Солдат двигался автоматически, порой с запозданием реагируя на условные сигналы Кубика. Усталость брала своё, пара полученных «подач» от Кубика только усилила напряжёнку. Луна светила предательски ярко, камни на склоне, отполированные ветром и солнцем, блестели, создавая иллюзию прошедшего дождя.

Подтянувшись на руках, Кубик резким движением перекинул тело на площадку карниза, затем, сидя на корточках, огляделся и… неожиданно встал во весь рост. Площадка освещалась луной. На фоне чёрного звёздного неба и сверкающих камней Кубик выглядел пришельцем из космоса. Его длинная искажённая тень только усиливала внеземной эффект происходящего.

Накопившаяся усталость убила остатки логики и страха в голове молодого. Восприняв поведение Кубика как знак отсутствия опасности, он, громко топая, оступаясь, взобрался на площадку и подошёл к дембелю.

Кубик повернулся к нему всем телом, словно прикрывая его, растрёпанного, от чьих-то нескромных глаз.

— Шнурки развязались, — голос Кубика был спокойным и слегка уставшим.

— Где? — не понял молодой.

— На правом ботинке, — уже жёстко, но тише произнес Кубик.

Присев на левое колено, Кубик, не меняя интонации, сказал:

— Спокойно, урод. У меня за спиной «ду́хи»[1]. Там точка с ДШК[2]. Мы для них, как в тире. Они прозевали нас, а мы их. Да не крути ты шарабаном, чёрт. Слушай сюда. Сейчас я встану и повернусь к ним. Ты из-за моей спины кинешь гранату и сразу за тот камень, — Кубик слегка повёл головой в сторону большого камня на краю площадки. Между ним и склоном была небольшая щель.

Кубик медленно встал, отряхивая колено.

«Шурави́, бакши́ш!»[3] — раздался крик, и они услышали, как что-то покатилось к ним со склона. «Гранаты», — успел подумать молодой.

Сильный толчок от Кубика кинул его на камень.
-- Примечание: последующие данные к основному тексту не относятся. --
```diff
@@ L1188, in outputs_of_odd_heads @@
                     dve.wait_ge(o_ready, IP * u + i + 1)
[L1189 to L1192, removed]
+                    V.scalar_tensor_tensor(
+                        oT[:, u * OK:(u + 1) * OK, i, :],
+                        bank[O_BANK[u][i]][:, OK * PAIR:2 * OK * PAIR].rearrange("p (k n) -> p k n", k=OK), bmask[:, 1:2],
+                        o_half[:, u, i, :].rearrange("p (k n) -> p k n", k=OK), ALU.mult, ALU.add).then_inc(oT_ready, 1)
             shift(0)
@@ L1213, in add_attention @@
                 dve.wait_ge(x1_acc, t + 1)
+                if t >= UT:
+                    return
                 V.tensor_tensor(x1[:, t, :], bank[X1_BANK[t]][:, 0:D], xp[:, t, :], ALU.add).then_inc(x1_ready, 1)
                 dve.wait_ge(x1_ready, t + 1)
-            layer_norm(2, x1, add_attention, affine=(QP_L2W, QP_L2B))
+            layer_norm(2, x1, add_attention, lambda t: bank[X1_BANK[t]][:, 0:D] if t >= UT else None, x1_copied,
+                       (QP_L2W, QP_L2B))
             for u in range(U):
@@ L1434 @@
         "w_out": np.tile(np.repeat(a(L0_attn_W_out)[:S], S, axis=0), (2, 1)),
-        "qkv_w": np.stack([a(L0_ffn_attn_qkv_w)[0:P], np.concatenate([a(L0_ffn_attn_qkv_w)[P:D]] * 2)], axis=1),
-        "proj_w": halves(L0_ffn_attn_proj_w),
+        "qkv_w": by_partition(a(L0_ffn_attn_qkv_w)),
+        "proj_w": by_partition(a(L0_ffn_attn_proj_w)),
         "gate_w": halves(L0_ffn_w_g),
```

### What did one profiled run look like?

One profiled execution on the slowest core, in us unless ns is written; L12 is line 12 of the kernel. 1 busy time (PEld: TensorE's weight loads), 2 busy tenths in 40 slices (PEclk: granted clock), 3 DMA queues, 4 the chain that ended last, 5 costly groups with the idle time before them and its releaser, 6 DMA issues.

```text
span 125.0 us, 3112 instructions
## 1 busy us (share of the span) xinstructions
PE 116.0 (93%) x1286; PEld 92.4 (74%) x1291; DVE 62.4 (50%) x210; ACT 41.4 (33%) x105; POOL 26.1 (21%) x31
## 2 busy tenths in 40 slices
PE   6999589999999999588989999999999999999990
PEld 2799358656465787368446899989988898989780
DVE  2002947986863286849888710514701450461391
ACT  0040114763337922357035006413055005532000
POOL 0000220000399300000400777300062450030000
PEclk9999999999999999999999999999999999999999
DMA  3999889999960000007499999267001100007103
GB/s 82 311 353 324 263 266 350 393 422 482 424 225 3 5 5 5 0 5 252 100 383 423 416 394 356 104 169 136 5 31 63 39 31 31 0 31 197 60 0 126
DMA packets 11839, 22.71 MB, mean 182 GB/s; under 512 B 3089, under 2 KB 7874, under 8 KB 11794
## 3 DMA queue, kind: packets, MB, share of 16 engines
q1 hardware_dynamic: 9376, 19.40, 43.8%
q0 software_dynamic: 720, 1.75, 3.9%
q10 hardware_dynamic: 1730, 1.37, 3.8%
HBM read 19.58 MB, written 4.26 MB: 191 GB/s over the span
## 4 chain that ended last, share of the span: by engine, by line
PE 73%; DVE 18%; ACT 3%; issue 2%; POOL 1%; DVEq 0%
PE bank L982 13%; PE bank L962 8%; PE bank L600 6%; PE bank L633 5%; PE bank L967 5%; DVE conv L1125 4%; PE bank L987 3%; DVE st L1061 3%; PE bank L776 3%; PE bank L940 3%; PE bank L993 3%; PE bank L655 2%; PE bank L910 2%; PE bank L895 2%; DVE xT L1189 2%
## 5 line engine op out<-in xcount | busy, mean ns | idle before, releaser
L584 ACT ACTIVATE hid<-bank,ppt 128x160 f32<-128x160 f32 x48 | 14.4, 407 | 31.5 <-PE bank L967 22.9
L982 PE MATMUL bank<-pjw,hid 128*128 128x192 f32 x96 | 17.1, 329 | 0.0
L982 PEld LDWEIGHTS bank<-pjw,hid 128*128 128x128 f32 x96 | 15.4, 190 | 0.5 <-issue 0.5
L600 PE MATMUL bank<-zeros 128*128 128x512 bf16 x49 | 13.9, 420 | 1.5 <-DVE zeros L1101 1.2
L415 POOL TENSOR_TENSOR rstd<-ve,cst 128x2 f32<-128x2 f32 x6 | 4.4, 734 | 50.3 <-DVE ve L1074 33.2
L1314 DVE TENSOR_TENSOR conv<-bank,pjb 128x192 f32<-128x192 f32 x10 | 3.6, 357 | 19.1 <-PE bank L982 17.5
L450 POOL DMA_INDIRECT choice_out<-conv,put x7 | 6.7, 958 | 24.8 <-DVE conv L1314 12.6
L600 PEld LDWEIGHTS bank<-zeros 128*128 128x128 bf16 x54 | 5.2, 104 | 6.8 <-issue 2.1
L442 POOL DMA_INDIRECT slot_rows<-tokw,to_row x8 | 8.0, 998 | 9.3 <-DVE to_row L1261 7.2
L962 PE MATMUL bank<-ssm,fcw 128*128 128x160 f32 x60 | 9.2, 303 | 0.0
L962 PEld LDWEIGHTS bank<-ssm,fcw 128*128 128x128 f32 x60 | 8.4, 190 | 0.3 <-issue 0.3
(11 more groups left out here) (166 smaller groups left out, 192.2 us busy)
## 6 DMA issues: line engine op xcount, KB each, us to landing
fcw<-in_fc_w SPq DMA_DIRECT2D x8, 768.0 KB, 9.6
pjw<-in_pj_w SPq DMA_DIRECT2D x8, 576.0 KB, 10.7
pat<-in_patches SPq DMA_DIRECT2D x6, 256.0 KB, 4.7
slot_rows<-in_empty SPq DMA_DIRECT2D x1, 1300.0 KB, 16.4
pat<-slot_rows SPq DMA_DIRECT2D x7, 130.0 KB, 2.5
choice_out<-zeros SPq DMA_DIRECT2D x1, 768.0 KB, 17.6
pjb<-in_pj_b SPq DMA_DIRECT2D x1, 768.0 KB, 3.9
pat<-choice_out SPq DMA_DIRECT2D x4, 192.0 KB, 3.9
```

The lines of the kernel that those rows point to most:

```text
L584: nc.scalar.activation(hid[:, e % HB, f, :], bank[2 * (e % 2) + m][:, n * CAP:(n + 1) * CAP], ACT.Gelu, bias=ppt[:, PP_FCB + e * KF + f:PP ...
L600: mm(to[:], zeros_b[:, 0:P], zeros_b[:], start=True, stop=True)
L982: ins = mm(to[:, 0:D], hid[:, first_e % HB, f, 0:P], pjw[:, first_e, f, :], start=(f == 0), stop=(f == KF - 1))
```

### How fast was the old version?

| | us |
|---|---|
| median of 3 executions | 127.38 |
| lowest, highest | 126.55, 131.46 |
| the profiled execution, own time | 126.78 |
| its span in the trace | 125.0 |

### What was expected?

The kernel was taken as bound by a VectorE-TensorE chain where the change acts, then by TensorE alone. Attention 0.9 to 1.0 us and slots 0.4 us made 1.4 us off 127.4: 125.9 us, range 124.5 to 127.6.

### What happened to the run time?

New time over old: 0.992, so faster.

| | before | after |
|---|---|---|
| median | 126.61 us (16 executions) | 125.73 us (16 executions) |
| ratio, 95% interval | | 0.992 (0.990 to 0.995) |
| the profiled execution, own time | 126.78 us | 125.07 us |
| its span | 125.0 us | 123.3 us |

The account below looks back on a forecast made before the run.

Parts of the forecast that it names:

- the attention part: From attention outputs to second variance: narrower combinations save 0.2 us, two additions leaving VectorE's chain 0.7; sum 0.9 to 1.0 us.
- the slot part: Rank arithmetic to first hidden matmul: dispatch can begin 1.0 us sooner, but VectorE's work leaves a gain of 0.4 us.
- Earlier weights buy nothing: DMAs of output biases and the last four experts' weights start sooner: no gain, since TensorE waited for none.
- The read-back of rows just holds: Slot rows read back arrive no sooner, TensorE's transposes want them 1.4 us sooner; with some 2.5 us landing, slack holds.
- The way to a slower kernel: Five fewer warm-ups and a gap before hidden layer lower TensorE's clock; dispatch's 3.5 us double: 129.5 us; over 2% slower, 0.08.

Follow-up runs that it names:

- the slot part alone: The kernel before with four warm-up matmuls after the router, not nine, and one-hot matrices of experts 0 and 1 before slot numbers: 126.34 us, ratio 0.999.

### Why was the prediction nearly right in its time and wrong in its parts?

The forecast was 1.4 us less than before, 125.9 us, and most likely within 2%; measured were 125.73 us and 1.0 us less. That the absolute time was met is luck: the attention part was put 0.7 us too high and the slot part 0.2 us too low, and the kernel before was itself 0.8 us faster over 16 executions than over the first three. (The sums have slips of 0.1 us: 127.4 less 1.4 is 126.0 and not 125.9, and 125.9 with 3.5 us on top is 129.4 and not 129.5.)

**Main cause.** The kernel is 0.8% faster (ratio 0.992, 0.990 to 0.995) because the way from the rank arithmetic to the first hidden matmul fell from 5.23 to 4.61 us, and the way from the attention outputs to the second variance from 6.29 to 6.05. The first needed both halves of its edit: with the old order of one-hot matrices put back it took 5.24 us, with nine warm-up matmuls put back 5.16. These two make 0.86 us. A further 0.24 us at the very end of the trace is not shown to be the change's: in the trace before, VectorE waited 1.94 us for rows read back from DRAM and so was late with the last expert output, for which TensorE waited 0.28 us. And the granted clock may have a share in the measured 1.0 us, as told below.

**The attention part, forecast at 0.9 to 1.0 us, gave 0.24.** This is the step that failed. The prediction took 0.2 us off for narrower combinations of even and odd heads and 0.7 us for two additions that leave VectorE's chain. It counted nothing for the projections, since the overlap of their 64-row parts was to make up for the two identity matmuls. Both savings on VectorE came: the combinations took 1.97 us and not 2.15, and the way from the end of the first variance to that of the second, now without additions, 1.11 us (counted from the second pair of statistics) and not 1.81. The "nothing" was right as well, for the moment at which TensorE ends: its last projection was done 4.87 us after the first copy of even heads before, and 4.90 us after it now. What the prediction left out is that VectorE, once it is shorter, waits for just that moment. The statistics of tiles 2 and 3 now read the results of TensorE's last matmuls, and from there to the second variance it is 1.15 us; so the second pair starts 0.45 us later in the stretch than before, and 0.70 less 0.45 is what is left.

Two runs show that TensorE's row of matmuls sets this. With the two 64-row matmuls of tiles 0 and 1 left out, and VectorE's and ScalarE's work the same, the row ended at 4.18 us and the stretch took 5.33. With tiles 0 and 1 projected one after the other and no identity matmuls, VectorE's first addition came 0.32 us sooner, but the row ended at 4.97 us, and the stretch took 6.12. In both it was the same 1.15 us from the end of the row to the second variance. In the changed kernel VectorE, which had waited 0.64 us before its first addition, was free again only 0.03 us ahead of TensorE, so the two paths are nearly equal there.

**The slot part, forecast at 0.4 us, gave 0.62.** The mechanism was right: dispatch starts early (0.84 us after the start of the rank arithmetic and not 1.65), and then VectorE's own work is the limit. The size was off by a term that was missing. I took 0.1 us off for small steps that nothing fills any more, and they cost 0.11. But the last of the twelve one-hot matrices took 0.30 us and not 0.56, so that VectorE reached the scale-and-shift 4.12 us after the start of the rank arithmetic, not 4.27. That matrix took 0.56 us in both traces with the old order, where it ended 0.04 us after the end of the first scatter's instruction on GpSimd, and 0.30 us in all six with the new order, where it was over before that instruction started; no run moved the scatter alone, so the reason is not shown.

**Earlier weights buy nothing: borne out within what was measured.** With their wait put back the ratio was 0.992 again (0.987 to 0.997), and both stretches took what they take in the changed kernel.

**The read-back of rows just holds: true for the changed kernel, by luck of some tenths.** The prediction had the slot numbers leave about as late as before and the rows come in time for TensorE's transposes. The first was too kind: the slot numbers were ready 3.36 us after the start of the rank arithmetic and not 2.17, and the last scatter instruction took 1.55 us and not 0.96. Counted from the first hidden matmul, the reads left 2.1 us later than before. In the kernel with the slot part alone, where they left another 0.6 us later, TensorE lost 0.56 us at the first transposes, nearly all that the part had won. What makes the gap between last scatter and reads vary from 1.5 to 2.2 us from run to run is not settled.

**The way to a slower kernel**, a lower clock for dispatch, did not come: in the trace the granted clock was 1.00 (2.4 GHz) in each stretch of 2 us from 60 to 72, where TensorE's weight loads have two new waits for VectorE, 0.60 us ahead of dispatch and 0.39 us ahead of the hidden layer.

Падая в щель лицом вниз, он на мгновение опередил одновременный взрыв нескольких гранат, накрывший всю площадку. Несколько тугих горячих ударов в спину и ноги заставили его инстинктивно вжаться в спасительную щель. Он слышал, как взорвалась ответная граната, брошенная Кубиком. Затем пространство вокруг него наполнилось упругими, тёплыми струями воздуха. Что-то гулко хлопало, отскакивая от камней, повторяя, словно эхо, равномерный кашель «духовского» ДШК. Он почувствовал неожиданную слабость и с ужасом понял, что самым бесстыдным образом засыпает, не имея возможности и сил противостоять нахлынувшей на него мягкой, приятной беспомощности. Растекаясь по каменной щели, успел только подумать: «Я так и не кинул гранату…»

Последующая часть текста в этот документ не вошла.